People don't disagree on gravity, mitosis, titration, electronics, gears and levers, robotics, or any other science that is proven experimentally with practical application.

If America would focus on that, and have best-in-breed curriculum and support in these areas, then we'd be back to being ahead of the rest of the world again.

Focusing a large amount of energy on the 1% of science where there is a great degree of dispute (and requires faith to support either side) is a waste of time, is negative, and is devisive.

Why do we keep overlooking a more gentile "war on science" wages by data-driven "reformers?" The Ed Trust defined high-poverty schools as schools with 50% poor, even though that's average. They claimed to have 1,200 or whatever high-poverty, high-minority schools that "beat the odds" when actually there was only 23 or so. The latest TNTP report was arguing against the Toledo Plan but they did not bother to give historical data, much less an accurate number of teachers dismissed. Where were the retractions or apologies?

"Reformers" love to attack Ed Schools. But then they issue "reports" like those authored by the McKinsey Group. Have you read their stuff? Is there anything in them that resemblse a scholarly or fair use of evidence. Its just MacNews, with fancy graphics and wierd disconnected numbers like the Hispanic achievement rate being higher in Ohio than White performance than in X number of of Southern states. (They didn't bother to point out how mfew Hispanic immigrants attend school in Ohio and how much higher the income of Ohio Hispanics are than the Whites they contrasted them with.) It was like a parody of the Onion.

I could go on, but you get the point.
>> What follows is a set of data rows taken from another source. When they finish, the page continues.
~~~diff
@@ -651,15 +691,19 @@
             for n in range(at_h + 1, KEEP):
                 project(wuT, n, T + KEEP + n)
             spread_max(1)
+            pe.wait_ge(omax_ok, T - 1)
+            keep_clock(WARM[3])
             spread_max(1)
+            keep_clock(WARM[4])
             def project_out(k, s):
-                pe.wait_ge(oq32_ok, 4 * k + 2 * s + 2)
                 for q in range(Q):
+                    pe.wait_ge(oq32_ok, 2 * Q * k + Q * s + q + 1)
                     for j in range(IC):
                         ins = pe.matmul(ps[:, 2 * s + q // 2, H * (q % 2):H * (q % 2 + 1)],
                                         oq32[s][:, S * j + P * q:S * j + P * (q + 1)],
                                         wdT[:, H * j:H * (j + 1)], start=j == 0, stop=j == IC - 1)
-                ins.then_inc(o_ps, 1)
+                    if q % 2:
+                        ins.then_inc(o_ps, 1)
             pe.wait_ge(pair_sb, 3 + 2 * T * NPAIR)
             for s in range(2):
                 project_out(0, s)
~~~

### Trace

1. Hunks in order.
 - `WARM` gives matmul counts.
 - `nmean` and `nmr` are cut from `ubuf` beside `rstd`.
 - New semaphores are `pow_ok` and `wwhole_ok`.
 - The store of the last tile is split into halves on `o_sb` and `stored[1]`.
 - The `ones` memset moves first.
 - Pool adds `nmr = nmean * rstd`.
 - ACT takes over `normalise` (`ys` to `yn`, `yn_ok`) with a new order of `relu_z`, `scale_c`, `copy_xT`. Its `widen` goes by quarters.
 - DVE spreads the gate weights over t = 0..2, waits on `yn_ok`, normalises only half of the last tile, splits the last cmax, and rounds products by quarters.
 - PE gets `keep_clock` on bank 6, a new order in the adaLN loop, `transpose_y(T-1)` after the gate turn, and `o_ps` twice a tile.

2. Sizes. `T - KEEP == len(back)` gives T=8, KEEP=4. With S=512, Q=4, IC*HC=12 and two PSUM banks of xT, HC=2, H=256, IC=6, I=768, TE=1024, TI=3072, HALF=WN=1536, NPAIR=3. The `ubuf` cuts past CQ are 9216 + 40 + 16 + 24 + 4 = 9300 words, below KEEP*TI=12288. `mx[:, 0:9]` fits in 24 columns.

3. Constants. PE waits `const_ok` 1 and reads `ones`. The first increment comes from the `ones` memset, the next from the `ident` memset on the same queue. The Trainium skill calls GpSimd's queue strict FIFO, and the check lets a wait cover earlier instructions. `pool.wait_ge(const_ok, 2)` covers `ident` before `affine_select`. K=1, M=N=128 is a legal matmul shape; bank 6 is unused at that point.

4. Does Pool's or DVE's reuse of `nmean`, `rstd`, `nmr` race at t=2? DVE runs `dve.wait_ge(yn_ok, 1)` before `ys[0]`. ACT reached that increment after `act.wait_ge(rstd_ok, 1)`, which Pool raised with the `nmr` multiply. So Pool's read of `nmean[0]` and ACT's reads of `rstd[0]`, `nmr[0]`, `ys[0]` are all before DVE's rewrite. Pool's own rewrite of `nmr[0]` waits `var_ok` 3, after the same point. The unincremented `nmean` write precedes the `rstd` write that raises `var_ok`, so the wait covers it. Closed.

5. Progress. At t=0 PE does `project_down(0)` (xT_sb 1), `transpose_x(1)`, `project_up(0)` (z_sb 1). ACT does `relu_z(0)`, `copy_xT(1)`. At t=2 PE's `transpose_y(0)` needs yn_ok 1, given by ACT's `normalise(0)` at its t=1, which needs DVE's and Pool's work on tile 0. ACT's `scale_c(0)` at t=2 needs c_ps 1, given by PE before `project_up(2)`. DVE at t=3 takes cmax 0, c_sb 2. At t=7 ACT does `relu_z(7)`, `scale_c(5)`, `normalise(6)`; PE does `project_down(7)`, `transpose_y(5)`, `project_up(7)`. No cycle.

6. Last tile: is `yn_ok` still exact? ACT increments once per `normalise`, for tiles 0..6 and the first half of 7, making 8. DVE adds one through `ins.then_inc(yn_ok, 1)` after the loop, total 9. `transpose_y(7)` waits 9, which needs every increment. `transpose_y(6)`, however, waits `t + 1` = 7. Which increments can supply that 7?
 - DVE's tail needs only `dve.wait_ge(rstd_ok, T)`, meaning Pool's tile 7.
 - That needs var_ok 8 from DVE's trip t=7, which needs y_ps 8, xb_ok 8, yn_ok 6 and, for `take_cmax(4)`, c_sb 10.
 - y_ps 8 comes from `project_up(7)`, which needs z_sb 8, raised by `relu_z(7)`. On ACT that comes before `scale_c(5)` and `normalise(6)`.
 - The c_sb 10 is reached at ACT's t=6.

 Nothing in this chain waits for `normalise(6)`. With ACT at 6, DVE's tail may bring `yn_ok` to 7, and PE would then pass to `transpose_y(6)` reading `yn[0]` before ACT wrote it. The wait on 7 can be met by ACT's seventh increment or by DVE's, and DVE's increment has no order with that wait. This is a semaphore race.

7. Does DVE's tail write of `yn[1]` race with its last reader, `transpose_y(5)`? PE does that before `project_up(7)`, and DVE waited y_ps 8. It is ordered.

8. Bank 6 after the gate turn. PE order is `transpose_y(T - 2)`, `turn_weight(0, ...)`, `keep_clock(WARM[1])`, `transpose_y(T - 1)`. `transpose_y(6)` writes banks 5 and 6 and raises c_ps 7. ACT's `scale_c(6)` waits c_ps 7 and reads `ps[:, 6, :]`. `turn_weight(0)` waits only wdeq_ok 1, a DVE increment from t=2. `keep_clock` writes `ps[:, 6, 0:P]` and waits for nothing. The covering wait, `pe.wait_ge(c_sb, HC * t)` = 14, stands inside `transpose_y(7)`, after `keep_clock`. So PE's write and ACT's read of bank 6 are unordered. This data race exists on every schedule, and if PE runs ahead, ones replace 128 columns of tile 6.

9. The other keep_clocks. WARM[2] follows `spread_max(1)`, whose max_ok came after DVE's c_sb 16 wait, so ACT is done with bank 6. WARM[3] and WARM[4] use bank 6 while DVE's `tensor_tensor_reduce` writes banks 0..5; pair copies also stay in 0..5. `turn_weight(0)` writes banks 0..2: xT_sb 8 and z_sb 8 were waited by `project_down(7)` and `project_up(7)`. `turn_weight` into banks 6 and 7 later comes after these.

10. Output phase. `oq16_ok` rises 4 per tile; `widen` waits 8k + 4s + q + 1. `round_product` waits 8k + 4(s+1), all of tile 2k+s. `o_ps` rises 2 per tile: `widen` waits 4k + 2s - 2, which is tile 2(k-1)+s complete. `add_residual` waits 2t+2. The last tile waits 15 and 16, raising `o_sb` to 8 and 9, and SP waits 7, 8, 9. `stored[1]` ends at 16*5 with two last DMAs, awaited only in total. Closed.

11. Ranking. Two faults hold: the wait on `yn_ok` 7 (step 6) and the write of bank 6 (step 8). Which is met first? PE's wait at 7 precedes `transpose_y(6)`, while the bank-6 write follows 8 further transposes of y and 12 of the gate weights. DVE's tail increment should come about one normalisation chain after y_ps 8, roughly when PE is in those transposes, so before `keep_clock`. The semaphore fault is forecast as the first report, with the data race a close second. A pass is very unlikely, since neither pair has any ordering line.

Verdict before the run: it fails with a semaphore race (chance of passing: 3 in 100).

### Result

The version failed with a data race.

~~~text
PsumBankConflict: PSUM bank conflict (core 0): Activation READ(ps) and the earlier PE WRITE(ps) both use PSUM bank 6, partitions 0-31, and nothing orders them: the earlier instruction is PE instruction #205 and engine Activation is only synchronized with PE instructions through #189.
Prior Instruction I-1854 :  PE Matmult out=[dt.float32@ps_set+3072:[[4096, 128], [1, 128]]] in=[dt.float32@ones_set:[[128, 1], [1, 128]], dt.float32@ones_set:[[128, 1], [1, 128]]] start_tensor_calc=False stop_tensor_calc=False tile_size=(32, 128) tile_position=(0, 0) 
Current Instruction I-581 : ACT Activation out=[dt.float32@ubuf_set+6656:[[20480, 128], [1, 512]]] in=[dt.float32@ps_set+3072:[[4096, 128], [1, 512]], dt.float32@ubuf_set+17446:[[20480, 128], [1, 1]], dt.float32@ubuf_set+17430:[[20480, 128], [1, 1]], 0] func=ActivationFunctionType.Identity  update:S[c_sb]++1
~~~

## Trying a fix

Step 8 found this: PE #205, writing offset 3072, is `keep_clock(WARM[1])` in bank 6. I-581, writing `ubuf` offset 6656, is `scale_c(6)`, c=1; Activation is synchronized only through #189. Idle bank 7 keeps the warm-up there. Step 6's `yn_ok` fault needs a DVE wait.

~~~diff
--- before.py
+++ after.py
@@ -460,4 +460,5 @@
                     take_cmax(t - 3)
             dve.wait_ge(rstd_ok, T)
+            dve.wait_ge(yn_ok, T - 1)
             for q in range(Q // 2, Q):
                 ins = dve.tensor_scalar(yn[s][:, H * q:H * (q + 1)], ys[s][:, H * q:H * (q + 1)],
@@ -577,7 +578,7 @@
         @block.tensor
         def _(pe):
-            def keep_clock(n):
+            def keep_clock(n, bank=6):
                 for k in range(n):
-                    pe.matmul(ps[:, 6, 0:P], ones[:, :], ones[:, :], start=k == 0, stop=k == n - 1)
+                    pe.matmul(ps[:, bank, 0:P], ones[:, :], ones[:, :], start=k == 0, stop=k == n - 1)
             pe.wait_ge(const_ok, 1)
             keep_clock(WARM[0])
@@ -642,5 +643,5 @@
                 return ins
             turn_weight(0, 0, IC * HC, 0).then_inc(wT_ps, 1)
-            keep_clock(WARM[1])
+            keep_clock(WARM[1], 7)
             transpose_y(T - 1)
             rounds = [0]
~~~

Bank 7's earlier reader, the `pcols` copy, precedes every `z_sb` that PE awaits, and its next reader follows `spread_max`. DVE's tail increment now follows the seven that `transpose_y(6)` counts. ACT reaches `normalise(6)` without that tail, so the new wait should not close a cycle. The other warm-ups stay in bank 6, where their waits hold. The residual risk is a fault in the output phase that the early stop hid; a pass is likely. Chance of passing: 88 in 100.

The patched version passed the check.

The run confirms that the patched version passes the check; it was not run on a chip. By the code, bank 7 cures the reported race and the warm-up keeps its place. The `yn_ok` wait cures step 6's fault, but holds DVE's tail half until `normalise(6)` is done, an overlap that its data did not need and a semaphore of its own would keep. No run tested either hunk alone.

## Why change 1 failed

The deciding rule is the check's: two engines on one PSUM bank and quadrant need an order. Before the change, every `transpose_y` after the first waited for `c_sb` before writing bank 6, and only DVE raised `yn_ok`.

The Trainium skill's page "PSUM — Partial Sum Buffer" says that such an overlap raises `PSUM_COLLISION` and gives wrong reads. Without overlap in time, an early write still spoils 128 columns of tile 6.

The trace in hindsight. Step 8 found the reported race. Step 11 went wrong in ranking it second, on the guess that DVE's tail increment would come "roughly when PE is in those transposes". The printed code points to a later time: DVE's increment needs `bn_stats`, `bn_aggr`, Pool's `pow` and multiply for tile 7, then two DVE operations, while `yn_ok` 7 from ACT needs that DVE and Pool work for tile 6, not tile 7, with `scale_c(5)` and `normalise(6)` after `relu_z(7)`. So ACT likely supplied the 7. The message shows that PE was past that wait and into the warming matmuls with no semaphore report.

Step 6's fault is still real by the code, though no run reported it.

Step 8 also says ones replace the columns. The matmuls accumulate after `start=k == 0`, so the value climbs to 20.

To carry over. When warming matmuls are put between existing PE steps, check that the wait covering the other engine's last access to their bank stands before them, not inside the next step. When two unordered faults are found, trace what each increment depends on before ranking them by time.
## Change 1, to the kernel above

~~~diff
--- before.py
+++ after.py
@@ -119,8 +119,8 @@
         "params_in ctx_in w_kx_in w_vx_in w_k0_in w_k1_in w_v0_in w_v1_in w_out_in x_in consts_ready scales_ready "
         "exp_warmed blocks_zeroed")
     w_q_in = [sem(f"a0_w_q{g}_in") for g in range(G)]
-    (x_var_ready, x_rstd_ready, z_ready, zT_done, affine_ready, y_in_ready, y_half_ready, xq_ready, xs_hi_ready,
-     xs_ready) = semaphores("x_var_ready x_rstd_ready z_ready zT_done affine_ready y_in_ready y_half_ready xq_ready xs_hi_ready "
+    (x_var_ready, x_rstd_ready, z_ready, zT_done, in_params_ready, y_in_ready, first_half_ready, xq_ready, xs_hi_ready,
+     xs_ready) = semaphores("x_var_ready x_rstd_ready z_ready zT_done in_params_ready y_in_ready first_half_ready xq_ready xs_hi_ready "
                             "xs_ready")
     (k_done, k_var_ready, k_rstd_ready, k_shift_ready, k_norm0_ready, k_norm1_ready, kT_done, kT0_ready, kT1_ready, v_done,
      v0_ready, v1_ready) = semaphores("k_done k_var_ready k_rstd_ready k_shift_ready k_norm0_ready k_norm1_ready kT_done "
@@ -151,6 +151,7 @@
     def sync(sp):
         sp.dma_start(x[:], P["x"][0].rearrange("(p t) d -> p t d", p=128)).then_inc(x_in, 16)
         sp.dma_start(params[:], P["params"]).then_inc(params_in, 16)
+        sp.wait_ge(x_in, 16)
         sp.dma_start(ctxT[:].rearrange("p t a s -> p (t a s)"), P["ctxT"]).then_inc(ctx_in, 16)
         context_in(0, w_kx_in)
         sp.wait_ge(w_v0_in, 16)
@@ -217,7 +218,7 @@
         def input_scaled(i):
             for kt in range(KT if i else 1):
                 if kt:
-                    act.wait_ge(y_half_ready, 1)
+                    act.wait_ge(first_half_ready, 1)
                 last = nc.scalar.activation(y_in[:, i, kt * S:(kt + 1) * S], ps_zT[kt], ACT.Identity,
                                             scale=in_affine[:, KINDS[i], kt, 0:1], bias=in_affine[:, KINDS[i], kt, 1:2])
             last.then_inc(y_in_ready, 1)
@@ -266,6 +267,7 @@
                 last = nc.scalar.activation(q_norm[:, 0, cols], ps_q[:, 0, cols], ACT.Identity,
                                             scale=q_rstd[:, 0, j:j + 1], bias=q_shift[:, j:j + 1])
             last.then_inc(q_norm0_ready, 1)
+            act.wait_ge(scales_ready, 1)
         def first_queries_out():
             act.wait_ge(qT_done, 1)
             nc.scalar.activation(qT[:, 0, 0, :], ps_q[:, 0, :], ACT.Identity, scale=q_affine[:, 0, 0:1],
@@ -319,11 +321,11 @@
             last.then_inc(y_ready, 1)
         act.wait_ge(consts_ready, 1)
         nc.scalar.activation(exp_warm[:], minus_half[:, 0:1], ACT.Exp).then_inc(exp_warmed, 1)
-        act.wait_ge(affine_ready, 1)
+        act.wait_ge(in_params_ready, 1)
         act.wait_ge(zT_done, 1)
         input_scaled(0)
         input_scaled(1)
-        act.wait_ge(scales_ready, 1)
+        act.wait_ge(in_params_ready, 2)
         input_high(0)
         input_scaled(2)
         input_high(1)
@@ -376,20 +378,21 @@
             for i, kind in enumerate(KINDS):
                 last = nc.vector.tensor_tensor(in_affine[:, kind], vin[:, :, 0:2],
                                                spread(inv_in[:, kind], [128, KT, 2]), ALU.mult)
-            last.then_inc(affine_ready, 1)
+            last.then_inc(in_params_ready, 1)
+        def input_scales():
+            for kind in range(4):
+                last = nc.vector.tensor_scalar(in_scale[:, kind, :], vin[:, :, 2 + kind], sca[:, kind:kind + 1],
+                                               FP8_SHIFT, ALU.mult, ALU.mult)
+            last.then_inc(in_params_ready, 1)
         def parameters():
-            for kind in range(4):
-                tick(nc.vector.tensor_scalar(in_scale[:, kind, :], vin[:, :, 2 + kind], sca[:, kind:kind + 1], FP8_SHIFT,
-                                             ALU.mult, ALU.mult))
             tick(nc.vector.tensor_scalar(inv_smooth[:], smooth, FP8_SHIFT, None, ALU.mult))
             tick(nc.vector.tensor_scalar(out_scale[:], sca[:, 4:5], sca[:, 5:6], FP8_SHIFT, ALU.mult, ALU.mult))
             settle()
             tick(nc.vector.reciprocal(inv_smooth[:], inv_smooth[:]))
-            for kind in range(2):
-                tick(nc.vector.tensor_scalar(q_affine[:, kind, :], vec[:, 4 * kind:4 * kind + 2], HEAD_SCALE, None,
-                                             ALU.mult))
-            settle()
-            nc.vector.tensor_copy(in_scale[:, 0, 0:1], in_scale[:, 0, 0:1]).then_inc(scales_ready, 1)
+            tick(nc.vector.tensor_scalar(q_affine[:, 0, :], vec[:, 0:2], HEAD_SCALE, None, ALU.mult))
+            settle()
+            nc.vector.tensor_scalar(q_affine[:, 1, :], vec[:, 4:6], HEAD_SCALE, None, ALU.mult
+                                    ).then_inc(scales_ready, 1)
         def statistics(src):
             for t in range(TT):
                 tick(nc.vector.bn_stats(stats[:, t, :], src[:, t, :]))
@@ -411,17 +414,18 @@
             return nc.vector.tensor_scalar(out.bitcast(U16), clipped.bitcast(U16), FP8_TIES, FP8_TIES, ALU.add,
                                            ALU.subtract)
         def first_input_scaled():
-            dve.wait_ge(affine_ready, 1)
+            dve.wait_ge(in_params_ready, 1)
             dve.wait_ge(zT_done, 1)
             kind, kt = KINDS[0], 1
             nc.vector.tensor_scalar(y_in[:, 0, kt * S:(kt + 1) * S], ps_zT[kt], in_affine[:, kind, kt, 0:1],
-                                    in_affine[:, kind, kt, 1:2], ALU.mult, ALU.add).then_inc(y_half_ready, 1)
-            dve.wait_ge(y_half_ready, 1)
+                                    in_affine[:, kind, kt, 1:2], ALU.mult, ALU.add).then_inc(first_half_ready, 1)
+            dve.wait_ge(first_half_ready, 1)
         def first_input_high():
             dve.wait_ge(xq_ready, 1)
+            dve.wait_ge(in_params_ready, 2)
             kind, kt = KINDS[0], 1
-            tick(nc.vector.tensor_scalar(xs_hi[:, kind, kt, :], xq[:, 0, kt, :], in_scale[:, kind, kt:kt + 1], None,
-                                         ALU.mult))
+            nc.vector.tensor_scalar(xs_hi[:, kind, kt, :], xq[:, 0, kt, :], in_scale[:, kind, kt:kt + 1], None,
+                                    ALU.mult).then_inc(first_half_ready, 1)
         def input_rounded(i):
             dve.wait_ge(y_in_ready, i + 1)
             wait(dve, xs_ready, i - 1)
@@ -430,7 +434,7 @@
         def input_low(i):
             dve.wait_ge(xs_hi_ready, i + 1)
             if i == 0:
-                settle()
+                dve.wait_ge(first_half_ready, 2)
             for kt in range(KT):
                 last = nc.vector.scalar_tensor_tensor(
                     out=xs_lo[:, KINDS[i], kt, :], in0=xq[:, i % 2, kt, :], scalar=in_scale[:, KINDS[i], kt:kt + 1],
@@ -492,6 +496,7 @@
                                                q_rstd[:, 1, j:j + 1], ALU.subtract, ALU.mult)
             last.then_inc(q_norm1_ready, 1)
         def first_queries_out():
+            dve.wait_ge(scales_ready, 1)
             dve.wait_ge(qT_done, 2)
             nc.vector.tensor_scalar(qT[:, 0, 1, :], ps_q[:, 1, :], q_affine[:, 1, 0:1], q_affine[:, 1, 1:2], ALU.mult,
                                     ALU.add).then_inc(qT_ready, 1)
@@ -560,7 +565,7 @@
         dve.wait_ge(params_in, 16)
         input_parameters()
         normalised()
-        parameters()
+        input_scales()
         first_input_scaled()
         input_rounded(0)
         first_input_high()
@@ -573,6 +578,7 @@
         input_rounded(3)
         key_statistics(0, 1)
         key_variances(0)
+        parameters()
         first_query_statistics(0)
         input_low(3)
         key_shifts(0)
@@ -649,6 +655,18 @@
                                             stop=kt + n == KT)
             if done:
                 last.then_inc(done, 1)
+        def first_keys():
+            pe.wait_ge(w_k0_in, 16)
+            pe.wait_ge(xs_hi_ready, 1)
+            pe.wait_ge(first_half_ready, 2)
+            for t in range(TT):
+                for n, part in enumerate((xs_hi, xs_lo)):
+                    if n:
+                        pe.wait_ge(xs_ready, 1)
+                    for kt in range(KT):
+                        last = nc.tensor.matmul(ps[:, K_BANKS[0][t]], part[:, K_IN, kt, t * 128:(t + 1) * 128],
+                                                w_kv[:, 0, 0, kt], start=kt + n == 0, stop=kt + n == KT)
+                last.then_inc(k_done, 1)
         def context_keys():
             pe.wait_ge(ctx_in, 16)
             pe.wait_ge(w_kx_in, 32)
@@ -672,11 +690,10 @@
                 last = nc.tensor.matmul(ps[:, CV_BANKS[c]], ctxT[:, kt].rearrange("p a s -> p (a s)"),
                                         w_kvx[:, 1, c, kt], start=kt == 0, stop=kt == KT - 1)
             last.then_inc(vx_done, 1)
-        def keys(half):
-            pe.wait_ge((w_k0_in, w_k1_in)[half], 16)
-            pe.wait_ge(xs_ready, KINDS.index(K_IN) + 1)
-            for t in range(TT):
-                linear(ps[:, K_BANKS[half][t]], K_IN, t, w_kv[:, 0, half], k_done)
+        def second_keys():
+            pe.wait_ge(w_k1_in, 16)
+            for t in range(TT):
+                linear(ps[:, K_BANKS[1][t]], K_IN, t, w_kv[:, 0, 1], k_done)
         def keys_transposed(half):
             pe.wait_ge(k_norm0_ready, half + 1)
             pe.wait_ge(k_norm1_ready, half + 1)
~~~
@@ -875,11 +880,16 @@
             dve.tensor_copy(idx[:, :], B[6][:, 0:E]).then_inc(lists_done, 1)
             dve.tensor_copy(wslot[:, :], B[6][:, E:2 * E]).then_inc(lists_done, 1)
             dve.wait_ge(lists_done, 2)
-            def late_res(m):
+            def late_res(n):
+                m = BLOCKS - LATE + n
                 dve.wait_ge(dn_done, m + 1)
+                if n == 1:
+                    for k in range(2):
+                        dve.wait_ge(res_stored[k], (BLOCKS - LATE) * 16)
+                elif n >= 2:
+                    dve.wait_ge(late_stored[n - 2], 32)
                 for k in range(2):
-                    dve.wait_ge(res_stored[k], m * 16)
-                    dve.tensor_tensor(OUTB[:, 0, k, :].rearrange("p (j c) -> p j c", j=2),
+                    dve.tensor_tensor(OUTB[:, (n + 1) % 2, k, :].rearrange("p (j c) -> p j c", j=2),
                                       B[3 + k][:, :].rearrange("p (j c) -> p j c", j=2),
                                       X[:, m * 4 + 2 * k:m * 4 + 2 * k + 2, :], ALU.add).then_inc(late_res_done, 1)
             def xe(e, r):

Its not just that I disagree with "reformers." I love scholarly and social science conventions and I can respect the arguments of others. I'm growing more disgusted, though, by their war on social science.

And I keep asking for documentation for the unfootnoted statements of the recent CCCR report. Just because your motives are righteous, that does not mean you don't have to apologize for false accusations.